**What to work on**
Based on the entries below, how many lines contain the word "factors"? Respond with only the number.

**Task data**
::::::::
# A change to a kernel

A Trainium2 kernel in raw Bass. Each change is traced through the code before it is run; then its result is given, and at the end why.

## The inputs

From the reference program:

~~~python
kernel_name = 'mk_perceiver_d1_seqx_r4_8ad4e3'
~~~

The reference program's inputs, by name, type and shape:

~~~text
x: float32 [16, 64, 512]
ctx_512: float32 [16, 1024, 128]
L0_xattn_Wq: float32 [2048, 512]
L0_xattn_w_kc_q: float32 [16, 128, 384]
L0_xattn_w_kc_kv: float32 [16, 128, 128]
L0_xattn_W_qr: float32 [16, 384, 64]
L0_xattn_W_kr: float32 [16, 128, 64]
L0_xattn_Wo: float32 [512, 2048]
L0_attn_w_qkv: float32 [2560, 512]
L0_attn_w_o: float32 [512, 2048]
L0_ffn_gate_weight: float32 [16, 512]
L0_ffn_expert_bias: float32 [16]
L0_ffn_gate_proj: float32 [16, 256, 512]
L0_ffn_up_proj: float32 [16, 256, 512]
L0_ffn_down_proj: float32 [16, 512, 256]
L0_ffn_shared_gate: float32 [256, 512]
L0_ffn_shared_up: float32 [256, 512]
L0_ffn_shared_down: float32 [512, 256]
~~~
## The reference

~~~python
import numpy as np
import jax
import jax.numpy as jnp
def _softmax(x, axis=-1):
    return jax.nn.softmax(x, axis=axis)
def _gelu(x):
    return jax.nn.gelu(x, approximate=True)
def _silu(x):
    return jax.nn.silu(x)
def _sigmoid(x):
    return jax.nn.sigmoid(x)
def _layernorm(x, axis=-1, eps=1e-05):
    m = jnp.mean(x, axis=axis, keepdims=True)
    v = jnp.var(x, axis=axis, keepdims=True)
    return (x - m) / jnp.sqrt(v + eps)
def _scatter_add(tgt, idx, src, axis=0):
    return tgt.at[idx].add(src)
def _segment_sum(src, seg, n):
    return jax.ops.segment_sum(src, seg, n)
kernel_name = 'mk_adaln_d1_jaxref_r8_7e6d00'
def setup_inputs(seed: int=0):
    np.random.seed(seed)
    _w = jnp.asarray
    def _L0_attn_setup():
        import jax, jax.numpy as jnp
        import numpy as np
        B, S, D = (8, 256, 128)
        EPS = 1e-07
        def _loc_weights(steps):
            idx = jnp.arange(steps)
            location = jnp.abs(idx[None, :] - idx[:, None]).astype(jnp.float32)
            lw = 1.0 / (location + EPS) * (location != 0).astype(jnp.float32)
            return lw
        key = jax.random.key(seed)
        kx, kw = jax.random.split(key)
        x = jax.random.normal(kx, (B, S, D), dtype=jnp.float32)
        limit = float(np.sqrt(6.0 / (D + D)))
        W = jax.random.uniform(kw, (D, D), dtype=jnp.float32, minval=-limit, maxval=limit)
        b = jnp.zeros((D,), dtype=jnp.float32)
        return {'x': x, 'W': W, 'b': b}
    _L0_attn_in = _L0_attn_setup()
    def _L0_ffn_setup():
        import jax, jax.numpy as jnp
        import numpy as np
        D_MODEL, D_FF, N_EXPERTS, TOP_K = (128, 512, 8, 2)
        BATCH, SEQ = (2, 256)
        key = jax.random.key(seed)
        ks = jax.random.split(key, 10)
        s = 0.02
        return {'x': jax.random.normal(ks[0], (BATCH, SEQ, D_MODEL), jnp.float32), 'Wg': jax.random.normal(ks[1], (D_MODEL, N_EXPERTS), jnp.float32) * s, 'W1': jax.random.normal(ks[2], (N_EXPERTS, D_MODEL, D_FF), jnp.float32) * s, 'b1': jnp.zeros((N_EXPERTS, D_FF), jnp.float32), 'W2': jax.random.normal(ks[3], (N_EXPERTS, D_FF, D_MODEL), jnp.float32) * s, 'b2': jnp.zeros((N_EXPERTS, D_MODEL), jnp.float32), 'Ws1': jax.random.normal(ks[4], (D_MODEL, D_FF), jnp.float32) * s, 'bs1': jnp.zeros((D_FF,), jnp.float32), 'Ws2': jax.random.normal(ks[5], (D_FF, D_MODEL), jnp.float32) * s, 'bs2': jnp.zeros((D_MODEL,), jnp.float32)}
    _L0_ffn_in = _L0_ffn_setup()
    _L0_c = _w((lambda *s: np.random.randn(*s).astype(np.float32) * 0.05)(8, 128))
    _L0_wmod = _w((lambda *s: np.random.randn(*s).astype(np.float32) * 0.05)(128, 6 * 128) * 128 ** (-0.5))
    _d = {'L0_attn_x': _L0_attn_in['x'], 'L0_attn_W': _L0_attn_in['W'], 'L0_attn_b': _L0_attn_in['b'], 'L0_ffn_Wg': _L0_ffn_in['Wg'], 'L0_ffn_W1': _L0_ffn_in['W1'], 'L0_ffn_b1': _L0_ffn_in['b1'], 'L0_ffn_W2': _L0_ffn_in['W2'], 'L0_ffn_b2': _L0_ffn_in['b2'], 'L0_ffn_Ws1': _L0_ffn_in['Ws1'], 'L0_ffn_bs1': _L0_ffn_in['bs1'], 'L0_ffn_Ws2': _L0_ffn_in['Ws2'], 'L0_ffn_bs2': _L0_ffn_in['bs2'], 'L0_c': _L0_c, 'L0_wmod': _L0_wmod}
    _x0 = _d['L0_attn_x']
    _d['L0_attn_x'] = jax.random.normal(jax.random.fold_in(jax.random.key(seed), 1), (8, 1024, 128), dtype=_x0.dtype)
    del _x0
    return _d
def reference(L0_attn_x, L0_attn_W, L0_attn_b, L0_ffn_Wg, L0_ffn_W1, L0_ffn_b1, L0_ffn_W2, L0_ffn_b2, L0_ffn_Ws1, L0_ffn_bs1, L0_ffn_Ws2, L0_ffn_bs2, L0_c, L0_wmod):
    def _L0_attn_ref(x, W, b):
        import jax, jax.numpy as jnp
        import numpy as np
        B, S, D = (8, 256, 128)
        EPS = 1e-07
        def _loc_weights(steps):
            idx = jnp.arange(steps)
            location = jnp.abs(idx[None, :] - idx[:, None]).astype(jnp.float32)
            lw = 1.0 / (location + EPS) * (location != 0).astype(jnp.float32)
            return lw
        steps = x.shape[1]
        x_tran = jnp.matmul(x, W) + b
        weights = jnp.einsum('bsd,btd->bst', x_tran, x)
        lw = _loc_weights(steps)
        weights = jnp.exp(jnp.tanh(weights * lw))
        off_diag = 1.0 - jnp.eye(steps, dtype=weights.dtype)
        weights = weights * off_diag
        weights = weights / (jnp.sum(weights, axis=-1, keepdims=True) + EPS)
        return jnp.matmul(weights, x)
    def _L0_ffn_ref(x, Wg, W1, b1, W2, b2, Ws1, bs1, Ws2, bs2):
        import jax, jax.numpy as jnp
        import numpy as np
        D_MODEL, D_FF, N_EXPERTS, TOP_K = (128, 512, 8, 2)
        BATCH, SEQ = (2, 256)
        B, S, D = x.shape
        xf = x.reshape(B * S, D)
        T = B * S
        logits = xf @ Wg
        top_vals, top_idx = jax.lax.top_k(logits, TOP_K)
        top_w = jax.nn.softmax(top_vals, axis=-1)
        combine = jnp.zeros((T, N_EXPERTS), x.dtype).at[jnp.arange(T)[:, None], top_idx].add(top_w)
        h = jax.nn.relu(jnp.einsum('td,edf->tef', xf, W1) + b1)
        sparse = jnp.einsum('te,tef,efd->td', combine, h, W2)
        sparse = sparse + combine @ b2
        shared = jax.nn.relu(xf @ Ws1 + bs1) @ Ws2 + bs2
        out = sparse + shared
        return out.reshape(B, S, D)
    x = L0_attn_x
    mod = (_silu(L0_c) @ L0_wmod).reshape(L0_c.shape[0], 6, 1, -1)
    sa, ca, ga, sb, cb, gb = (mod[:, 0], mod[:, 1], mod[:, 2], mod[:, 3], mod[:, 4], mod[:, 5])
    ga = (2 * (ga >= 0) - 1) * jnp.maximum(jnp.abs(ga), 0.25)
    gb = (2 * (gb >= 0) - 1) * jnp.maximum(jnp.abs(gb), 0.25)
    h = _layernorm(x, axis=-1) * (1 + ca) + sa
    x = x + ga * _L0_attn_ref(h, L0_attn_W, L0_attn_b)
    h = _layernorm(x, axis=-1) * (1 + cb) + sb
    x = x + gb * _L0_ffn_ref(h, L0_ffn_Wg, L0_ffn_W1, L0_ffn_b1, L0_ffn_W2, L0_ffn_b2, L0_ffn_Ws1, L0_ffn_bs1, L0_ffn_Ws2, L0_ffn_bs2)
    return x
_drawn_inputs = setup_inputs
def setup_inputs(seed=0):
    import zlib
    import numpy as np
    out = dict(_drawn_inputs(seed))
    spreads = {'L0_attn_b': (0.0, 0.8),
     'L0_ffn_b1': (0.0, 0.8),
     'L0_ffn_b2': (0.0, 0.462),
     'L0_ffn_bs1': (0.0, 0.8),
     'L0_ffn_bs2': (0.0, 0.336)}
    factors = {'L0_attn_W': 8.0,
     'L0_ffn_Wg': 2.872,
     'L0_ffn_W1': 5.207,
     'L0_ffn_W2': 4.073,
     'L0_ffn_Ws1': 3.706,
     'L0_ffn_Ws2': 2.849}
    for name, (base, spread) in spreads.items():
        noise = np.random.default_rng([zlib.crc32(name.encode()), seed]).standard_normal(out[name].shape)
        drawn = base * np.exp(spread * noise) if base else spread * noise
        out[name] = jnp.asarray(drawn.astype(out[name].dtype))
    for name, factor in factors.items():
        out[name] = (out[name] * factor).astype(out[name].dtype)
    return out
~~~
::::::::
**Your response**
2